• Task description:
An exact transcription of the lines below, from the first through the one containing "- Gate, values and queries in the new order, neutral: Stages", is the only output wanted.
[Start of section]
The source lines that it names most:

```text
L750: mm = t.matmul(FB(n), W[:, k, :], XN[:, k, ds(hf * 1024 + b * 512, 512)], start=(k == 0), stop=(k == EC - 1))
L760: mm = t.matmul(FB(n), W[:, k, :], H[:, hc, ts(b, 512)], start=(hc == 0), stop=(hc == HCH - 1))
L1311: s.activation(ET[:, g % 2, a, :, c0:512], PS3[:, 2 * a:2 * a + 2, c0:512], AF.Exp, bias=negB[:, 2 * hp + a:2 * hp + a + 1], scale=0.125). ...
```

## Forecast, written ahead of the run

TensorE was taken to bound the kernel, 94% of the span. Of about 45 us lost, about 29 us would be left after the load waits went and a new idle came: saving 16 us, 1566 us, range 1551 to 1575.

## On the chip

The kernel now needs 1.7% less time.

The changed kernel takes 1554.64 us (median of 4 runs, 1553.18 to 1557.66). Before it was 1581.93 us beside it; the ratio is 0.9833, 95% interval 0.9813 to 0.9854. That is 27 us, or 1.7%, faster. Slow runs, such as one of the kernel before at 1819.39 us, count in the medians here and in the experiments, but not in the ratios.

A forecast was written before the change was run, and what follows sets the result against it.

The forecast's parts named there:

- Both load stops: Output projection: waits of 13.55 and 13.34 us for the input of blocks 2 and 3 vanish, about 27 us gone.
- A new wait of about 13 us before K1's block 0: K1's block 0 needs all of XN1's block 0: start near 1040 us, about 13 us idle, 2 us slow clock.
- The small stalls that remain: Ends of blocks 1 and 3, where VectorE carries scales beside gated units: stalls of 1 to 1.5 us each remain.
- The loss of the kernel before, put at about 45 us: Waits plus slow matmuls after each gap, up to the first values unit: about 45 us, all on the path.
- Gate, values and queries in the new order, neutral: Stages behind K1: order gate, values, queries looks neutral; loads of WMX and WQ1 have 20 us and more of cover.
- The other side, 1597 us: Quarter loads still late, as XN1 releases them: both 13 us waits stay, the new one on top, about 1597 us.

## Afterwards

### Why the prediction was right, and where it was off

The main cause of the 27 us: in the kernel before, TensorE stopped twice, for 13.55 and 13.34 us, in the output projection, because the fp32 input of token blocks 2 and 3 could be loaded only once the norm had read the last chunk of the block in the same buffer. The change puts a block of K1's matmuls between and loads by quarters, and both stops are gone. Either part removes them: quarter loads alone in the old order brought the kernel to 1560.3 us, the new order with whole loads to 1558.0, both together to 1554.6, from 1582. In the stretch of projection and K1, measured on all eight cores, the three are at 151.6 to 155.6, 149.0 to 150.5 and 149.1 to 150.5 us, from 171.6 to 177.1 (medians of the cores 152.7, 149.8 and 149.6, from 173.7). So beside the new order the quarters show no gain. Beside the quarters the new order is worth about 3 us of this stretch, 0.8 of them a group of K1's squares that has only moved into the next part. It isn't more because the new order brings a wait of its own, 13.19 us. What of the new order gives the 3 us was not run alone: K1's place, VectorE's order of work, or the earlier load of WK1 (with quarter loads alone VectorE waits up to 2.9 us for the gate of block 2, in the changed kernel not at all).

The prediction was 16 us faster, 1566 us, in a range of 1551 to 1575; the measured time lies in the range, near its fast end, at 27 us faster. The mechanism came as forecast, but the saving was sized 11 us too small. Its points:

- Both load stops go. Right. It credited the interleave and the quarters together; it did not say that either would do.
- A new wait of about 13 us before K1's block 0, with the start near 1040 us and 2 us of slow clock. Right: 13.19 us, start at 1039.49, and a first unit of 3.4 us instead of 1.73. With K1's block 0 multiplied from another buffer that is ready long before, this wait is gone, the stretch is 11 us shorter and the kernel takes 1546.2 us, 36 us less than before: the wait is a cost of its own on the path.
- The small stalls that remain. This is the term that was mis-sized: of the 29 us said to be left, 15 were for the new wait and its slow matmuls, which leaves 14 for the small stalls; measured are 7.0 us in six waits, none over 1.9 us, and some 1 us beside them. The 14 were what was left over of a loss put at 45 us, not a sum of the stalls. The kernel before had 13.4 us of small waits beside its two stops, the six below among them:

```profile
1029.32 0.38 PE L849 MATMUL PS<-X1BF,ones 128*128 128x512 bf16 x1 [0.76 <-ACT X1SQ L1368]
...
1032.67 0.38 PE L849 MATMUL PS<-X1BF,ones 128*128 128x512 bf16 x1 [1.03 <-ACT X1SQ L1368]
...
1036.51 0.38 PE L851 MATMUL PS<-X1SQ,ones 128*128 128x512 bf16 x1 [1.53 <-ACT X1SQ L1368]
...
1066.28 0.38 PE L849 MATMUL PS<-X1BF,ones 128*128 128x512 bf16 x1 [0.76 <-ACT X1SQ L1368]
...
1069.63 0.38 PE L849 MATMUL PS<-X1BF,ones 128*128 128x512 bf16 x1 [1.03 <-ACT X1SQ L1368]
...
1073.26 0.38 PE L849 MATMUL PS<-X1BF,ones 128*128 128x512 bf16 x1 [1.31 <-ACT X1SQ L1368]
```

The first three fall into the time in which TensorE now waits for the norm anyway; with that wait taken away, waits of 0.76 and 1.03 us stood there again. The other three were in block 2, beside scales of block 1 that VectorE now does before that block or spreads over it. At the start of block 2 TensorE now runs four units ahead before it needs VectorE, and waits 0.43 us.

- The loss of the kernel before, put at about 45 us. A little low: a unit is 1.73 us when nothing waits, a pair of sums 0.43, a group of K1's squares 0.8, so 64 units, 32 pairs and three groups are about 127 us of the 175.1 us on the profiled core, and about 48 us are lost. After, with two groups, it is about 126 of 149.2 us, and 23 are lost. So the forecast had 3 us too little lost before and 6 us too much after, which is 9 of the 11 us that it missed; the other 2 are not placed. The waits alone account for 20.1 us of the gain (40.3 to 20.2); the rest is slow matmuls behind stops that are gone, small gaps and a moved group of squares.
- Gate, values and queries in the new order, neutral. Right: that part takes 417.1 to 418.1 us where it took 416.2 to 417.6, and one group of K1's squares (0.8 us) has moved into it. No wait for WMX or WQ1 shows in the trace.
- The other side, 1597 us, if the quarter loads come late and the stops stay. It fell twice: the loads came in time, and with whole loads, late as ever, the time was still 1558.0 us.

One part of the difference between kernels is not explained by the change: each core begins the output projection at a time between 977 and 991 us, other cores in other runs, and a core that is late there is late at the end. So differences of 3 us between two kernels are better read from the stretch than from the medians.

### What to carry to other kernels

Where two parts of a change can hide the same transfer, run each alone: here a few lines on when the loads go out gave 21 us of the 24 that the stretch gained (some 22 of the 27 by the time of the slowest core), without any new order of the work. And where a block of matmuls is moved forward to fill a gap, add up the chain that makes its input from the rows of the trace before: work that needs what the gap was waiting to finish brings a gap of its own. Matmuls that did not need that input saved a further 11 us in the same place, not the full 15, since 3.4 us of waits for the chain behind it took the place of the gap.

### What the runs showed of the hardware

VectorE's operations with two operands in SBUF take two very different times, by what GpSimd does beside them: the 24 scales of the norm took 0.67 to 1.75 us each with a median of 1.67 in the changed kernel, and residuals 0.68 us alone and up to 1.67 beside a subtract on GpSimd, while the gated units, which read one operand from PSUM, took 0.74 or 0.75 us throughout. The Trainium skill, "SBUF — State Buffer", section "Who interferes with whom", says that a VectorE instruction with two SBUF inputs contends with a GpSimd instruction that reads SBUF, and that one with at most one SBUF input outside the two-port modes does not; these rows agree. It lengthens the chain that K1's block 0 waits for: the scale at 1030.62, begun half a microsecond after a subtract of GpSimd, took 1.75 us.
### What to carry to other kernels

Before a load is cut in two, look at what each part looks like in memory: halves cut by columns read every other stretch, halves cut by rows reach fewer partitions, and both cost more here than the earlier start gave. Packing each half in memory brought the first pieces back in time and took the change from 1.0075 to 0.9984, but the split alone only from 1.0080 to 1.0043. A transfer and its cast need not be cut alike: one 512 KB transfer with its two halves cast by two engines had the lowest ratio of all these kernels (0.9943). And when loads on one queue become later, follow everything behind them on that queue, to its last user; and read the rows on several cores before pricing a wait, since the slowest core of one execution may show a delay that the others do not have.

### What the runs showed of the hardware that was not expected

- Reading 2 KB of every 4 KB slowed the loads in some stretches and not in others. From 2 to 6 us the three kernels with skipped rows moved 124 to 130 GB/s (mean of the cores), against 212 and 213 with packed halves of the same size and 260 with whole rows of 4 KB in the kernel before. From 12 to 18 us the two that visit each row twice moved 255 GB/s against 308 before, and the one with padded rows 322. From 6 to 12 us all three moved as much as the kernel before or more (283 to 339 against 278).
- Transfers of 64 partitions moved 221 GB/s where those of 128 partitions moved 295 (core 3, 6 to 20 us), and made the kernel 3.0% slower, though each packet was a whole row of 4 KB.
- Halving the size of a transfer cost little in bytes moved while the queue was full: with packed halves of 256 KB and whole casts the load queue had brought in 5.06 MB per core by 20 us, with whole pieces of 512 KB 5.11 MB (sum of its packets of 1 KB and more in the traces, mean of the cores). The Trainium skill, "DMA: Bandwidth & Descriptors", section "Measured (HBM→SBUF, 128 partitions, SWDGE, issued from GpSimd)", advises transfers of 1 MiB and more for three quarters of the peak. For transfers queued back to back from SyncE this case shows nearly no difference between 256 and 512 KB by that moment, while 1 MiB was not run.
[End of section]
• Solution to this task:
The source lines that it names most:

```text
L750: mm = t.matmul(FB(n), W[:, k, :], XN[:, k, ds(hf * 1024 + b * 512, 512)], start=(k == 0), stop=(k == EC - 1))
L760: mm = t.matmul(FB(n), W[:, k, :], H[:, hc, ts(b, 512)], start=(hc == 0), stop=(hc == HCH - 1))
L1311: s.activation(ET[:, g % 2, a, :, c0:512], PS3[:, 2 * a:2 * a + 2, c0:512], AF.Exp, bias=negB[:, 2 * hp + a:2 * hp + a + 1], scale=0.125). ...
```

## Forecast, written ahead of the run

TensorE was taken to bound the kernel, 94% of the span. Of about 45 us lost, about 29 us would be left after the load waits went and a new idle came: saving 16 us, 1566 us, range 1551 to 1575.

## On the chip

The kernel now needs 1.7% less time.

The changed kernel takes 1554.64 us (median of 4 runs, 1553.18 to 1557.66). Before it was 1581.93 us beside it; the ratio is 0.9833, 95% interval 0.9813 to 0.9854. That is 27 us, or 1.7%, faster. Slow runs, such as one of the kernel before at 1819.39 us, count in the medians here and in the experiments, but not in the ratios.

A forecast was written before the change was run, and what follows sets the result against it.

The forecast's parts named there:

- Both load stops: Output projection: waits of 13.55 and 13.34 us for the input of blocks 2 and 3 vanish, about 27 us gone.
- A new wait of about 13 us before K1's block 0: K1's block 0 needs all of XN1's block 0: start near 1040 us, about 13 us idle, 2 us slow clock.
- The small stalls that remain: Ends of blocks 1 and 3, where VectorE carries scales beside gated units: stalls of 1 to 1.5 us each remain.
- The loss of the kernel before, put at about 45 us: Waits plus slow matmuls after each gap, up to the first values unit: about 45 us, all on the path.
- Gate, values and queries in the new order, neutral: Stages behind K1: order gate, values, queries looks neutral; loads of WMX and WQ1 have 20 us and more of cover.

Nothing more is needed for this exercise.